SEATTLE, April 28, 2023 /PRNewswire/ -- OnQuality Pharmaceuticals ("OnQuality"), a targeted oncology supportive therapy company developing innovative medications to address unmet needs in oncodermatology and oncogastroenterology (cancer therapy-induced toxicities occurring in the skin and gastrointestinal tract) and to improve the quality of life for patients receiving anticancer medications, today announced that the U.S. Food and Drug Administration (FDA) has cleared our Investigational New Drug (IND) application for OQL036, a potential prophylactic treatment for capecitabine-induced hand-foot syndrome (HFS).
Capecitabine, a chemotherapy drug, commonly used to treat colorectal and breast cancers, can cause HFS, a potential dose-limiting skin toxicity characterized by redness, swelling, pain, and even blistering, fissuring, or bleeding on the palms of the hands and soles of the feet. HFS can severely impact the quality of life, that may necessitate dose reduction, dose interruption or permanent discontinuation of capecitabine. There are no agents with FDA-approved labeling to prevent or treat capecitabine-induced HFS.

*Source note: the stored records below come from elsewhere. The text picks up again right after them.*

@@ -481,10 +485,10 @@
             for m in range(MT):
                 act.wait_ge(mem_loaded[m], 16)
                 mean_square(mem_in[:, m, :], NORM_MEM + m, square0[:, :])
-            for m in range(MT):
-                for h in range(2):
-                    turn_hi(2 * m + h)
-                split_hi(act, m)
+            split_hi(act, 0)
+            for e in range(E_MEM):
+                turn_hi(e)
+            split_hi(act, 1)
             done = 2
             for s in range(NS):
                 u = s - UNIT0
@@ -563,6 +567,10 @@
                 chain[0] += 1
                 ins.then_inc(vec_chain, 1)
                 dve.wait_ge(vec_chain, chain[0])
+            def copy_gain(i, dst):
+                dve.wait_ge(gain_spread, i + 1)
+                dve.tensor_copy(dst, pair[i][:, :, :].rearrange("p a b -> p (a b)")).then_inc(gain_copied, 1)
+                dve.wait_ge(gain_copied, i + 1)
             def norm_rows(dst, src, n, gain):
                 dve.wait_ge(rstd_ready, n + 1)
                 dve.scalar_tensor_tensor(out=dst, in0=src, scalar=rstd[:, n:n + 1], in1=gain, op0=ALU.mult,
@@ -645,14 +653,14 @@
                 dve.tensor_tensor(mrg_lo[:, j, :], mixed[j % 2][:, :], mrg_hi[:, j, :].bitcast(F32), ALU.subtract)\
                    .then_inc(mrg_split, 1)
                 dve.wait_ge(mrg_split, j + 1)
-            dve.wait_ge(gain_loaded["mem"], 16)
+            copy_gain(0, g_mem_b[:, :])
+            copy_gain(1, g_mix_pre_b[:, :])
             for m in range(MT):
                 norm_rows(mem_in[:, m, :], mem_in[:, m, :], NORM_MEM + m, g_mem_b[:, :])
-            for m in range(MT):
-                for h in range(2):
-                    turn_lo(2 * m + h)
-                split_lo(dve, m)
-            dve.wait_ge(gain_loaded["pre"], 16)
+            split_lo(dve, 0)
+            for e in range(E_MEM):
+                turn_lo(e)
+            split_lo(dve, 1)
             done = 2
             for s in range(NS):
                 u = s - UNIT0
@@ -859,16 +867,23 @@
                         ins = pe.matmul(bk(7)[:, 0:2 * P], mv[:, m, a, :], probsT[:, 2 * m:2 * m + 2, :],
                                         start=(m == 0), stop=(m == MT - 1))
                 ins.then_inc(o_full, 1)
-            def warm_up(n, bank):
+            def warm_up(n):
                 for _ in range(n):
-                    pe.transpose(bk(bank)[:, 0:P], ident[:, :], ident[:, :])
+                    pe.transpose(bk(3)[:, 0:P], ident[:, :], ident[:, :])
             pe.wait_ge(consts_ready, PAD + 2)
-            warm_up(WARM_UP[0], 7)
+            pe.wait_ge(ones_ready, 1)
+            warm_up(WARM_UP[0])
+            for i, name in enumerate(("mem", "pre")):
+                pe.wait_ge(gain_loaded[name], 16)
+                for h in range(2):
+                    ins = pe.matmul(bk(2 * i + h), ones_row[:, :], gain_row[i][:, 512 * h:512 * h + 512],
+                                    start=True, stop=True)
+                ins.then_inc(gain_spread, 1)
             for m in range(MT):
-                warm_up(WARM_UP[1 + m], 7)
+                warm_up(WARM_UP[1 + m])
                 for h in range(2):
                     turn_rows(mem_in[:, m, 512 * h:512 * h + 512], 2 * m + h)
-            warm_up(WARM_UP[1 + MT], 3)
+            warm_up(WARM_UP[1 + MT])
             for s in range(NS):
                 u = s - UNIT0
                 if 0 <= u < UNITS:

OQL036, a first-in-disease topical agent designed by our proprietary AI-enabled CARE platform is to prevent the development of HFS in patients receiving capecitabine by selectively targeting key pathways leading to capecitabine-induced HFS in addition to reducing local inflammation.
"We are excited to receive IND clearance for OQL036, which is a significant step forward in our efforts to address the urgent and growing unmet needs in oncodermatology, and make it accessible to the patients," said Hong Tang, MD, FACP, Chief Medical Officer at OnQuality. "We believe that OQL036 has the potential to make a meaningful difference in the lives of cancer patients by reducing the incidence and severity of HFS, allowing them to maintain their cancer treatment."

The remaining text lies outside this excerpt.